A new study suggests that we could cut cancer deaths by half - and reduce the rate of new cancers by up to 60 percent - all without any new treatments.
In fact, it wouldn't take any drugs at all. All we need to do is get people to follow the recommendations that doctors have been making for decades: don't smoke, drink moderately, maintain a healthy weight, and exercise regularly.
At least, that's the message from a new study that looked at the lifestyles of more than 100,000 doctors and nurses in the US.
To make this clear right up front - lifestyle alone is never going to stop all cancers. Unfortunately, a lot of the time, the disease strikes totally at random, and it can happen to even the healthiest of people.
But the new study serves as a reminder that while we often focus all our money and effort on new treatments, there are already proven ways to reduce people's risk of developing cancer.
"Some of the declines we have already seen in cancer mortality - the large decline in lung cancer - that was because of efforts to stop people from smoking," Siobhan Sutcliffe, a public health scientists from Washington University in St. Louis, who wasn't involved in the research, told Carolyn Y. Johnson from The Washington Post.
"Even while we're making new discoveries, that shouldn't stop us from acting on the knowledge we already do have."
So is the prevention issue really that cut and dry? You can't blame people for not following the guidelines when a lot of media coverage makes it sound like everything both causes and prevents cancer - what we can we do but throw our hands up and live our lives?
But while the occasional study might find something random, the reality is that the vast majority of research is on the same page when it comes to risk factors for cancer - cigarettes, too much alcohol, obesity, and a lack of exercise are all bad.
And that's not to mention sun exposure, because this specific study only looked at carcinoma - which are most cancers except brain and skin cancers.
To figure out just how much of a risk living an 'unhealthy' lifestyle really is, Mingyang Song and Edward Giovannucci from Massachusetts General Hospital looked at data on taken from a range of long-term studies on doctors and nurses in the US.
They divided their cohort into two groups. The 'low risk group' didn't smoke; drank no more than one drink a day for women, or two drinks a day for men; maintained a 'healthy' BMI; and regularly got 2.5 hours of moderate exercise a week, or half as much vigorous exercise. The 'high risk group' didn't meet those criteria.

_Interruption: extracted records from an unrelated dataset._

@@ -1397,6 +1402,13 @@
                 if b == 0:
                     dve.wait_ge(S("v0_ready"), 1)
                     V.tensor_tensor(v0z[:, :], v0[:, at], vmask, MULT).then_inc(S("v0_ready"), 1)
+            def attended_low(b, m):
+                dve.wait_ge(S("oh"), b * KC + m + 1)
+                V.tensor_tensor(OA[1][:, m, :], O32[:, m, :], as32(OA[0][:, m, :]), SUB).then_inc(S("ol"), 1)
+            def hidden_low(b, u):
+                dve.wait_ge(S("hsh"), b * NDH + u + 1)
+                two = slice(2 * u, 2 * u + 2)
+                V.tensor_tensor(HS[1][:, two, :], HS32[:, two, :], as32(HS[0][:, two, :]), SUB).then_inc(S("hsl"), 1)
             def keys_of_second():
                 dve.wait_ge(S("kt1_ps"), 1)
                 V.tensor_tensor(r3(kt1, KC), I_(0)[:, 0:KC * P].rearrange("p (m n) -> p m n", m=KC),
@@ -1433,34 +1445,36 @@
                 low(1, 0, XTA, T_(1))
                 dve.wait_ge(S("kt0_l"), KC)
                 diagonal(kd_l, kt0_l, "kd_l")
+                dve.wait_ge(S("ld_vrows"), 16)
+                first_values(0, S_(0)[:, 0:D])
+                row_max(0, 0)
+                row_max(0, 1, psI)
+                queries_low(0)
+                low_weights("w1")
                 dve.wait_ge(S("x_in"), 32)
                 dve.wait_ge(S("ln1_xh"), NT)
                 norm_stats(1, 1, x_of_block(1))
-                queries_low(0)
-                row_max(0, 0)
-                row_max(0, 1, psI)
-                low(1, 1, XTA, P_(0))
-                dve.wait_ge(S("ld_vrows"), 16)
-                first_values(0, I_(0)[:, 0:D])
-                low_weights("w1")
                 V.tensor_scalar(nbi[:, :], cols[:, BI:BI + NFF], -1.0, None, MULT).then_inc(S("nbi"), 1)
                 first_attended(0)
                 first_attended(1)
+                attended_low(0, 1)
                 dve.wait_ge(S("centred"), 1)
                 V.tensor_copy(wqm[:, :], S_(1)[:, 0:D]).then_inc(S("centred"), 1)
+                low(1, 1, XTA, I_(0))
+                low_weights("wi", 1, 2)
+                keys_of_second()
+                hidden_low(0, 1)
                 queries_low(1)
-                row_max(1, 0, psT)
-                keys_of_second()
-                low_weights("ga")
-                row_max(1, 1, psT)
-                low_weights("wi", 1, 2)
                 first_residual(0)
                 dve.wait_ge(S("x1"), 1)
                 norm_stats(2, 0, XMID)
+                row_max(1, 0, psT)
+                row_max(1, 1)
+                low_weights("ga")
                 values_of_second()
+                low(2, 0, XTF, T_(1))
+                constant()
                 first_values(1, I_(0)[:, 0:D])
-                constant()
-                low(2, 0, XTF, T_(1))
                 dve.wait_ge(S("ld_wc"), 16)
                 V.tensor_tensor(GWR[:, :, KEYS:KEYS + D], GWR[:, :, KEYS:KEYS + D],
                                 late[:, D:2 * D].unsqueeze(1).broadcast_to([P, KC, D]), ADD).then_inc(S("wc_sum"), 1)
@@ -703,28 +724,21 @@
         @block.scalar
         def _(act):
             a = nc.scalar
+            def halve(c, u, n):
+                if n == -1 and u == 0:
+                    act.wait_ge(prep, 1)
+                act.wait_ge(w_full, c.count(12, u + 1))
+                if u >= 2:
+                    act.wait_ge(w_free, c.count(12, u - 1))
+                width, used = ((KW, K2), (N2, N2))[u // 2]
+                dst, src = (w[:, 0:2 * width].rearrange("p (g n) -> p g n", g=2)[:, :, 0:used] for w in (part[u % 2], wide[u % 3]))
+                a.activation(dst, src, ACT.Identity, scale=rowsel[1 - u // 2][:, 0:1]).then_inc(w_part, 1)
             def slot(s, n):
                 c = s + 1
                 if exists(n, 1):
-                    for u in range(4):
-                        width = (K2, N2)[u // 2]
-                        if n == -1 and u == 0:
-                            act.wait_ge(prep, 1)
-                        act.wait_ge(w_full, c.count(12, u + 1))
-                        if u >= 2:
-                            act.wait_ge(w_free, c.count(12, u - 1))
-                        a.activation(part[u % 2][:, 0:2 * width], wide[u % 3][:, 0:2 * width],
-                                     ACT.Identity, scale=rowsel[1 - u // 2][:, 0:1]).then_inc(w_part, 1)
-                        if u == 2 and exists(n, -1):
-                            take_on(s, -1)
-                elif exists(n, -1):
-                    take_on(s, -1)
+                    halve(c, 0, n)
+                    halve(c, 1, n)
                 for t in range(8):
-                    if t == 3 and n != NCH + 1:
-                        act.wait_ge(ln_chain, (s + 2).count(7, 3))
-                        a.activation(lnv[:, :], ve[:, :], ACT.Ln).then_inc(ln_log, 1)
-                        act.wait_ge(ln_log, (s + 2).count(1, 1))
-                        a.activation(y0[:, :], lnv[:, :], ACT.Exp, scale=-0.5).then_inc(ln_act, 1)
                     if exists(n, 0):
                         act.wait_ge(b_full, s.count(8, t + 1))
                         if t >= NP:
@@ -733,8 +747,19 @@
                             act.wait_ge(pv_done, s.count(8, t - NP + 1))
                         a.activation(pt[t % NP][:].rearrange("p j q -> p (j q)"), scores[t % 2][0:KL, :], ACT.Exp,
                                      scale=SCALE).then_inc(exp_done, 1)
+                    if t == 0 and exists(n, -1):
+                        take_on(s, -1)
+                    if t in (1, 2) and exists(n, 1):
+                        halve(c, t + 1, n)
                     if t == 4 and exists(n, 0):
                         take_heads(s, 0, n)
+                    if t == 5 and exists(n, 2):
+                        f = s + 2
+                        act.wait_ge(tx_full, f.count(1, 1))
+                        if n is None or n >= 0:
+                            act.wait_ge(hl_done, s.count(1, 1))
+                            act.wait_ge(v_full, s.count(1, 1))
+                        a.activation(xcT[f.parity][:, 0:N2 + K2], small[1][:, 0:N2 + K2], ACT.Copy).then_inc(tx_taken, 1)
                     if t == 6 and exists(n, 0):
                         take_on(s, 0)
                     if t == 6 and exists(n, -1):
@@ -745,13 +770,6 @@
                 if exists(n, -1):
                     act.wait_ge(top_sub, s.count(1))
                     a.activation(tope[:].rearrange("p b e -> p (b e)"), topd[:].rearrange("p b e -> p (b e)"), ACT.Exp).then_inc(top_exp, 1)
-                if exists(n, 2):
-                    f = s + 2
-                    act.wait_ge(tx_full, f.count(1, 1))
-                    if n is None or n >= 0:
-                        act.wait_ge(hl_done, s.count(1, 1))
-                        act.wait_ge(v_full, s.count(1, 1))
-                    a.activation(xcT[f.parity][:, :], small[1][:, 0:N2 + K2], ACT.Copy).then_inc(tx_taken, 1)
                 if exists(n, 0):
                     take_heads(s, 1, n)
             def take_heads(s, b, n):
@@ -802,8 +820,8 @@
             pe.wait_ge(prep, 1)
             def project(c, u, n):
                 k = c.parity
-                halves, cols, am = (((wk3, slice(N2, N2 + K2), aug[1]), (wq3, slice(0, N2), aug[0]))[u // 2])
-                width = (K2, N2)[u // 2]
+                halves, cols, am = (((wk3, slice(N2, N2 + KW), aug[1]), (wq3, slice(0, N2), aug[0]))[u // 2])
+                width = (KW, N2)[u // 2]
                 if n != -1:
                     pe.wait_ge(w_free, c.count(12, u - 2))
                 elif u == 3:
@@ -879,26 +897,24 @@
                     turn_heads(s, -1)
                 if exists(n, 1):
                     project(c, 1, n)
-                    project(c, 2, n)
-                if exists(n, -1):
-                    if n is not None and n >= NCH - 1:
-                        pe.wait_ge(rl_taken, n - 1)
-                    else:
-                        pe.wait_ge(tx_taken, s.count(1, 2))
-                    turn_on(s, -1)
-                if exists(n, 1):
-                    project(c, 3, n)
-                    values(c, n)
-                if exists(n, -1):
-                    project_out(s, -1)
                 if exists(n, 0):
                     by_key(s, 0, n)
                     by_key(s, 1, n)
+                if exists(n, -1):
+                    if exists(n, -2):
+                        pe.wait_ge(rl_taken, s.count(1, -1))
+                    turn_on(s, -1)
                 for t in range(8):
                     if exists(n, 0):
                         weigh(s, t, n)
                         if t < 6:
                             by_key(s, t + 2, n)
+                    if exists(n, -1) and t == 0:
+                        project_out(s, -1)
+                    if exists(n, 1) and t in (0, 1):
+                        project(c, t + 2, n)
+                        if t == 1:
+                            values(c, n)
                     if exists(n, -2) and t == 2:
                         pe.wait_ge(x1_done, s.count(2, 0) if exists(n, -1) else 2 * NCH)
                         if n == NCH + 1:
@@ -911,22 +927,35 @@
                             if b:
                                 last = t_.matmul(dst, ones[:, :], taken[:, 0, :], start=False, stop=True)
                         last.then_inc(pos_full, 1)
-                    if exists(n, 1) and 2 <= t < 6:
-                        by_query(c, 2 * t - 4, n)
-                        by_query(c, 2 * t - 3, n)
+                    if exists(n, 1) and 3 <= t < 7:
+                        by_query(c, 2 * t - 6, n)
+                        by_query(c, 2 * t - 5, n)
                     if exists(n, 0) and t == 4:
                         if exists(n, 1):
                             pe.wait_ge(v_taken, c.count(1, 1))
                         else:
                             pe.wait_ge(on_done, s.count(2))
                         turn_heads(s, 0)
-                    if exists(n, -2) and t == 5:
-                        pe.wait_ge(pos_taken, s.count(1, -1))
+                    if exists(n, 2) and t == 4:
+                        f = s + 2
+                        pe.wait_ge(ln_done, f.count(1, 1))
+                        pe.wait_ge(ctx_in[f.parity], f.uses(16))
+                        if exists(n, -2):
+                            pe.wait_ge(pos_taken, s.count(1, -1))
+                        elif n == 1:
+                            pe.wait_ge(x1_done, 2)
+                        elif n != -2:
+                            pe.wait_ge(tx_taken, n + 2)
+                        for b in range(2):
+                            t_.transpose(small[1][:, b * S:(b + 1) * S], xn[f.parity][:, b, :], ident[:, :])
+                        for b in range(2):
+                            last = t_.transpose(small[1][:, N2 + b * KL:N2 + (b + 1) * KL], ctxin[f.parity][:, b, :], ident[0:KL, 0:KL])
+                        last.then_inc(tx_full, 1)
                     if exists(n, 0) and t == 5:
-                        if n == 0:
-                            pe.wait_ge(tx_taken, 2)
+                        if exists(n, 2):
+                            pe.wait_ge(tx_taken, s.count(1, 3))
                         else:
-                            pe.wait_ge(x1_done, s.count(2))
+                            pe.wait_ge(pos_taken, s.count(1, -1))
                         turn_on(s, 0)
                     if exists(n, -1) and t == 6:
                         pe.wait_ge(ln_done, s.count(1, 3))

All in all, almost 30,000 people were in the 'low risk group' and more than 100,000 people were at high risk (which just goes to show that even doctors and nurses don't always follow their own advice).
After looking at cancer rates, they found that up to 80 percent of lung cancer could be put down to lifestyle, as well as more than one-fifth of colon cancer, pancreatic cancer, and kidney cancer cases.
When they applied those rates to the rest of the US population, they found that between 41 and 63 percent of cancer cases could be preventable, as well as 59 to 67 percent of cancer deaths.
That's a pretty huge if you consider the fact that despite countless promising new treatments, we're still no closer to a 'cure' for cancer - the more we learn about the disease, the more complex we realise it is.
"These findings reinforce the predominant importance of lifestyle factors in determining cancer risk," the researchers write in JAMA Oncology. "Therefore, primary prevention should remain a priority for cancer control."
There are some flaws to mention in this study - it only looked at data on white doctors and nurses in the US, so there are a whole lot of demographics that weren't accounted for. Also, doctors and nurses are generally healthier than the rest of the population, so applying the findings from this group to everyone else doesn't necessarily work out so well.
And let's not get started on the fact that healthy body weight in this case was based on BMI, which a growing body of research has shown is a flawed measure of health.
But all that said, the team still had a huge sample size to look at, and found some pretty striking trends, and the overall message is that we can't forget about prevention in our search for a cure.
"There's room for both. Let's not ignore the power of therapy and its applications for people who have cancer. … We simply cannot ignore that," cancer researcher Tyler Jacks from MIT, who wasn't part of the study, told The Washington Post. "But why can't we also include, as we think about cancer control more broadly, the lifestyle issues, the human behaviour issues, that can lower overall risk."